Proposals to curb the parallel economy, nips and tucks in i-t exemption limits, steps towards unlocking stalled money — the govt seems determined to revive the investment cycle
The Budget is high on intent and high on action as the government has taken decisive steps on many fronts. The proposals appear to be in the right direction as they look to kickstart the investment cycle by focusing on the triad of roads, ports and power, accompanied by financial market reforms.
Steps to monetise gold and the issue of gold bonds will go a long way in boosting households’ financial savings whereas gold coins should help reduce imports. The budget floats many proposals to curb the parallel economy. One of them is to prohibit acceptance or payment of any amount of R20,000 or more for transactions in immovable property. Further, quoting PAN will be mandatory for any transaction exceeding R1 lakh.
The widely anticipated hike in the section 80C limit did not happen and Section 80CCD saw an additional deduction of R50,000 on investments in NPS. Pension, however, should have been given the EEE status. The hike in deduction for health cover premium was long overdue.
The rationalisation of the capital gains regime for REITs and Infrastructure Investment Trusts and a pass-through facility for REITs’rental income will help release the funds locked up in various completed projects. Tax-free infra bonds will aid long-term financing of projects. These bonds should be made available for retail investors as well. The merger of mutual fund (MF) schemes will no longer attract capital gains tax, which should encourage consolidation in the MF industry.
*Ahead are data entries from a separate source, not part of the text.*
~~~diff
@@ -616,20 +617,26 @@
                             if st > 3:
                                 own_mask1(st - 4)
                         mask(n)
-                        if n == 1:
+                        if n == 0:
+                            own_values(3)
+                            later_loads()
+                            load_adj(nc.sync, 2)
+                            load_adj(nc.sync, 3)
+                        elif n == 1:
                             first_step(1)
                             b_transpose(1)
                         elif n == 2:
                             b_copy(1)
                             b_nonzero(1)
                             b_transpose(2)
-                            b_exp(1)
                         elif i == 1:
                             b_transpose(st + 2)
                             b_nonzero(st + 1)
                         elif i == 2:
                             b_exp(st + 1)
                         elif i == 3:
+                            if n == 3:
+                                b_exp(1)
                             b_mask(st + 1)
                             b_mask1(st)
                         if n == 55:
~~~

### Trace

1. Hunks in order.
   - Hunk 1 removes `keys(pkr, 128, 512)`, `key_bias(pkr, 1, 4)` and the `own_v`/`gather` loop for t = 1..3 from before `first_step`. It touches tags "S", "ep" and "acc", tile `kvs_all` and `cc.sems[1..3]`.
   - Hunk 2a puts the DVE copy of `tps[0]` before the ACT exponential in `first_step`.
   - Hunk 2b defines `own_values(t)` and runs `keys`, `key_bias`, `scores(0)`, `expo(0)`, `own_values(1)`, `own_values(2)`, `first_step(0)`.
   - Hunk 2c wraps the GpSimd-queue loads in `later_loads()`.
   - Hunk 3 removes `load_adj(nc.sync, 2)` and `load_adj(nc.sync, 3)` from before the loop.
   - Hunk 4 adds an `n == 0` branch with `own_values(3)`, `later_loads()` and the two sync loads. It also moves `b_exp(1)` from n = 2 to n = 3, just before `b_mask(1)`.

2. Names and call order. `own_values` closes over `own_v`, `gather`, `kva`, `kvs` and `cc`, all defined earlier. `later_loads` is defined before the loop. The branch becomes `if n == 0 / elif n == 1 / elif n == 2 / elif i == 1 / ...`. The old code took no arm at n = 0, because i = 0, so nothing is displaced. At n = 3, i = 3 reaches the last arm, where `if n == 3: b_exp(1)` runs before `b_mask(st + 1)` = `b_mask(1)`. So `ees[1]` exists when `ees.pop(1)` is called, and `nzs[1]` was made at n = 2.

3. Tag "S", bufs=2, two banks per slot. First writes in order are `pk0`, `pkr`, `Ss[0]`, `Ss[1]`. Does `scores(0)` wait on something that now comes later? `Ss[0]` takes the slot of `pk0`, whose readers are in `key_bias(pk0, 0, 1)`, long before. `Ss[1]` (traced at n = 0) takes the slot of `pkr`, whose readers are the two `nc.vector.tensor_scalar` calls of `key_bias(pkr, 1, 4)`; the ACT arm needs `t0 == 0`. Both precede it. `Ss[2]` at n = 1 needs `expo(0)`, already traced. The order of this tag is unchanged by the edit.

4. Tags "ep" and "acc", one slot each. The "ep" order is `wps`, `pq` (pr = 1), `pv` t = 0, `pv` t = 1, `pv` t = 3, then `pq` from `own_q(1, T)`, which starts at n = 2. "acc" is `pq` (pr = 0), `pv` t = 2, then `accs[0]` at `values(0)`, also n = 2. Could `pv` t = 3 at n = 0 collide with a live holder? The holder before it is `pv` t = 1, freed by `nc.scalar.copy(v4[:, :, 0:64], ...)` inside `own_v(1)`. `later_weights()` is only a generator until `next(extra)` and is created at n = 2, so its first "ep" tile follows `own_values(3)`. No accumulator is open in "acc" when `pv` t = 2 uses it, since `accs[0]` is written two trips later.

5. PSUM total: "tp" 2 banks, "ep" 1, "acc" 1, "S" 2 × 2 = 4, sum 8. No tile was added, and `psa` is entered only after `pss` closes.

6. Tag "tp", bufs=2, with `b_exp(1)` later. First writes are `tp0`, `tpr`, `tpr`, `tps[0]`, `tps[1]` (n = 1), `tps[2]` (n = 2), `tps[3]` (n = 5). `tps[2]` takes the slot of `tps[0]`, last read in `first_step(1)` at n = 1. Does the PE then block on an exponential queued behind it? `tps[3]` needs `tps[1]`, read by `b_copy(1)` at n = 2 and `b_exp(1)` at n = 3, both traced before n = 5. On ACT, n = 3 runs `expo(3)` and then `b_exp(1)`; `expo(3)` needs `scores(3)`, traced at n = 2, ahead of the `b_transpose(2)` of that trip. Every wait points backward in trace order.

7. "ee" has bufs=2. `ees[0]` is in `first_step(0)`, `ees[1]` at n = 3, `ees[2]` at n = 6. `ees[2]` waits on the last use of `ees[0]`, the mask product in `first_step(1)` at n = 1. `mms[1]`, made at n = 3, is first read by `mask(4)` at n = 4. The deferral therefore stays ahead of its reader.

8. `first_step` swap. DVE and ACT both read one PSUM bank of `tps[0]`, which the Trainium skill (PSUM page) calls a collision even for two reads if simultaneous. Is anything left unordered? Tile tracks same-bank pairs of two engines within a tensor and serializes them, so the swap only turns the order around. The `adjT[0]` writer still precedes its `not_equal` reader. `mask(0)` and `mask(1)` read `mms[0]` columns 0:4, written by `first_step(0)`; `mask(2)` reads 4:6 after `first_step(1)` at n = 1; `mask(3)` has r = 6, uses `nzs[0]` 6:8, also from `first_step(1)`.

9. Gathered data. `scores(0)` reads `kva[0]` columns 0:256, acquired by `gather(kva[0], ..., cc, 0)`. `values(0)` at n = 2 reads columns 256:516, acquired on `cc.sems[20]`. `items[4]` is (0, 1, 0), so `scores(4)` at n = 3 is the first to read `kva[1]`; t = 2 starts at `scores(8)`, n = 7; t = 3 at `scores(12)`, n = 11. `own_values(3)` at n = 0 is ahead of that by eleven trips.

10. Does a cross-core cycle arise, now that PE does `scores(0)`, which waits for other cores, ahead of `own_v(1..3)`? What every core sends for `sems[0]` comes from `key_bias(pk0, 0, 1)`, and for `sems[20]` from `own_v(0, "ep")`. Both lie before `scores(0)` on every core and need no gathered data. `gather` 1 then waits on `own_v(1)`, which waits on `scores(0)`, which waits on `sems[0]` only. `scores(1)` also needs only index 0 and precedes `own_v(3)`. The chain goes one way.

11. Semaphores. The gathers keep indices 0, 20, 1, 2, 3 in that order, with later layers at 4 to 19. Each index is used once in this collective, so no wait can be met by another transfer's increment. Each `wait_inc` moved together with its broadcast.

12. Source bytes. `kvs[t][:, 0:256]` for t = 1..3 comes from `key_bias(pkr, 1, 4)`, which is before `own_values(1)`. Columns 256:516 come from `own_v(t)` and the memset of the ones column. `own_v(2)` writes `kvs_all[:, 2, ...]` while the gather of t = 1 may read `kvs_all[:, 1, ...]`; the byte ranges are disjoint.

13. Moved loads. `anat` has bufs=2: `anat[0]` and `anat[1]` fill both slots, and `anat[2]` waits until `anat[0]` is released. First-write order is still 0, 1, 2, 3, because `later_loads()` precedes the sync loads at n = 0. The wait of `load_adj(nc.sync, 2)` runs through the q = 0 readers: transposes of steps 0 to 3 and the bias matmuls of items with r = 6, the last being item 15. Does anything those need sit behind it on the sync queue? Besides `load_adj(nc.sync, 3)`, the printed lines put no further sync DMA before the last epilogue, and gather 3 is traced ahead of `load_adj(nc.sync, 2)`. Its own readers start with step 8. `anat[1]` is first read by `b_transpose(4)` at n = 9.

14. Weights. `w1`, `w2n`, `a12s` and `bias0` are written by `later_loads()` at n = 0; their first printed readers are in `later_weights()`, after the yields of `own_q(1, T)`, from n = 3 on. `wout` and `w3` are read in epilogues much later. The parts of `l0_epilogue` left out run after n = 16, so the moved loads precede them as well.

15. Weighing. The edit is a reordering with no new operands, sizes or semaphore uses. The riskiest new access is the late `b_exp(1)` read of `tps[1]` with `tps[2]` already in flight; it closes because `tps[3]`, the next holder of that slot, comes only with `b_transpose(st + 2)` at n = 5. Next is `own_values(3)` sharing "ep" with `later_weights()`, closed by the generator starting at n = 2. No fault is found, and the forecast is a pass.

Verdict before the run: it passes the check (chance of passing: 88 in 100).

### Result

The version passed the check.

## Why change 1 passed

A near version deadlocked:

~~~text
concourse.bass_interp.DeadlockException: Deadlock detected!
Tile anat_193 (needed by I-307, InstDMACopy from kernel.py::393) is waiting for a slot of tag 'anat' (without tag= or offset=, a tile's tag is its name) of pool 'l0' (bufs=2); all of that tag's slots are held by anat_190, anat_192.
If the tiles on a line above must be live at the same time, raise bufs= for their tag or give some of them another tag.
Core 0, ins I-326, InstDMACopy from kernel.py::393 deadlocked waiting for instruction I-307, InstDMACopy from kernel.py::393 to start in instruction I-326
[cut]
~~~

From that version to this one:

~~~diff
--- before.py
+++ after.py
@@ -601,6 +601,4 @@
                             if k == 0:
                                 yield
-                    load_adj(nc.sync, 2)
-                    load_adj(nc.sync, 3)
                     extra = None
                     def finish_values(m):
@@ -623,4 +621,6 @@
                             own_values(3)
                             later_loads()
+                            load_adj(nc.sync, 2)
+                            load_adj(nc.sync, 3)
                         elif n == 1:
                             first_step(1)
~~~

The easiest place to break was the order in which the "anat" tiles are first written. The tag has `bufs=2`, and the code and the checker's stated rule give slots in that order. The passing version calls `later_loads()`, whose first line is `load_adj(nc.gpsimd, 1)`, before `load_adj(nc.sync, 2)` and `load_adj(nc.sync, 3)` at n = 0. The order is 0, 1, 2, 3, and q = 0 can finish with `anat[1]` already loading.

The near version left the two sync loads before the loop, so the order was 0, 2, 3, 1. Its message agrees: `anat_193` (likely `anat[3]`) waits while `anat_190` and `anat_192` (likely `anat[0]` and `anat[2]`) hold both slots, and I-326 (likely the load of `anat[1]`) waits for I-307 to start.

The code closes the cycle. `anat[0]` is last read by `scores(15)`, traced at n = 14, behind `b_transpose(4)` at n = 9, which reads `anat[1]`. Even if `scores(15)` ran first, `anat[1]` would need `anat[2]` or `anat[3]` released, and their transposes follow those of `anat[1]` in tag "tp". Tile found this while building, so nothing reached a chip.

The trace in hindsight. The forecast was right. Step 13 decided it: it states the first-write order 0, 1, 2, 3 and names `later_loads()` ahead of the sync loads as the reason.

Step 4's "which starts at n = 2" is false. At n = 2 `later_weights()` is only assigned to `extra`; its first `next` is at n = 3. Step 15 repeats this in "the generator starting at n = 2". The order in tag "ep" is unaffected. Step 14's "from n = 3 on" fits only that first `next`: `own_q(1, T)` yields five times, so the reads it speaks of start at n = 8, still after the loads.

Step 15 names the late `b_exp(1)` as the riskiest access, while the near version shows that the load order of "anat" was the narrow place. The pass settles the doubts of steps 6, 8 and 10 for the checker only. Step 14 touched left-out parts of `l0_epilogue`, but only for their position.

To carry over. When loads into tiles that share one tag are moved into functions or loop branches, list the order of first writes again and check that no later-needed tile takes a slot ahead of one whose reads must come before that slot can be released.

The budget has several proposals for those at the bottom of the pyramid. Pradhan Mantri Suraksha Bima Yojana, an accident cover with R2 lakh sum assured for merely R12 per year, has been proposed. Along with Pradhan Mantri Jeevan Jyoti Bima Yojana and Atal Pension Yojana, it has been clubbed under ‘Universal Social Security System’. For the middle class, the budget does not have much in terms of increasing the disposable income. For the top of the pyramid, the replacement of wealth tax with a surcharge is a step in the right direction.
The Budget is a statement of account for the government. Considering its limitations, the government has done a great job. There is a visible effort to unlock the money held up in non-productive assets.